[TASK STATEMENT]
Check each line of the data for "rearrange", and copy the ones that have it.

################

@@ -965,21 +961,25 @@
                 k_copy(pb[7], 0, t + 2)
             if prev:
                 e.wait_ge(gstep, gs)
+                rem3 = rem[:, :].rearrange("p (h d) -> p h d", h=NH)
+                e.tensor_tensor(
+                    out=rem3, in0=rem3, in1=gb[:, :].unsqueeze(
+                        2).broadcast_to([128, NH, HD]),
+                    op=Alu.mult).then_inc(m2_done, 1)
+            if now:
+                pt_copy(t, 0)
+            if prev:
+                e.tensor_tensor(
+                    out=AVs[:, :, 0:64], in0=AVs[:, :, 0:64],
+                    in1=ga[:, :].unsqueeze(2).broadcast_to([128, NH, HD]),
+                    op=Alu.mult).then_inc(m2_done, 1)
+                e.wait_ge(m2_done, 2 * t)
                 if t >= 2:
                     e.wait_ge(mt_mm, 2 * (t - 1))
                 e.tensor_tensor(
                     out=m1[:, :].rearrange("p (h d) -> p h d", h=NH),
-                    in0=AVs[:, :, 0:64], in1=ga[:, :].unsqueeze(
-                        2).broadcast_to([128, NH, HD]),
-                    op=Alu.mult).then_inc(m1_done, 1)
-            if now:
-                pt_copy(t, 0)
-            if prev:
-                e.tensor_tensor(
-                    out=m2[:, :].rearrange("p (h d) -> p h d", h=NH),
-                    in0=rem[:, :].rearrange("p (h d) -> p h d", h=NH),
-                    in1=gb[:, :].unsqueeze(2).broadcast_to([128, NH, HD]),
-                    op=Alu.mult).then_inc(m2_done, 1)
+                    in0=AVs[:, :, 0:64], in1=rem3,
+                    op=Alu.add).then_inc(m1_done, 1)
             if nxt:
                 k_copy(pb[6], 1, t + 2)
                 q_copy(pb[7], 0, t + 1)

################

[RESPONSE TO THIS EXERCISE]
+                rem3 = rem[:, :].rearrange("p (h d) -> p h d", h=NH)
                     out=m1[:, :].rearrange("p (h d) -> p h d", h=NH),
-                    out=m2[:, :].rearrange("p (h d) -> p h d", h=NH),
-                    in0=rem[:, :].rearrange("p (h d) -> p h d", h=NH),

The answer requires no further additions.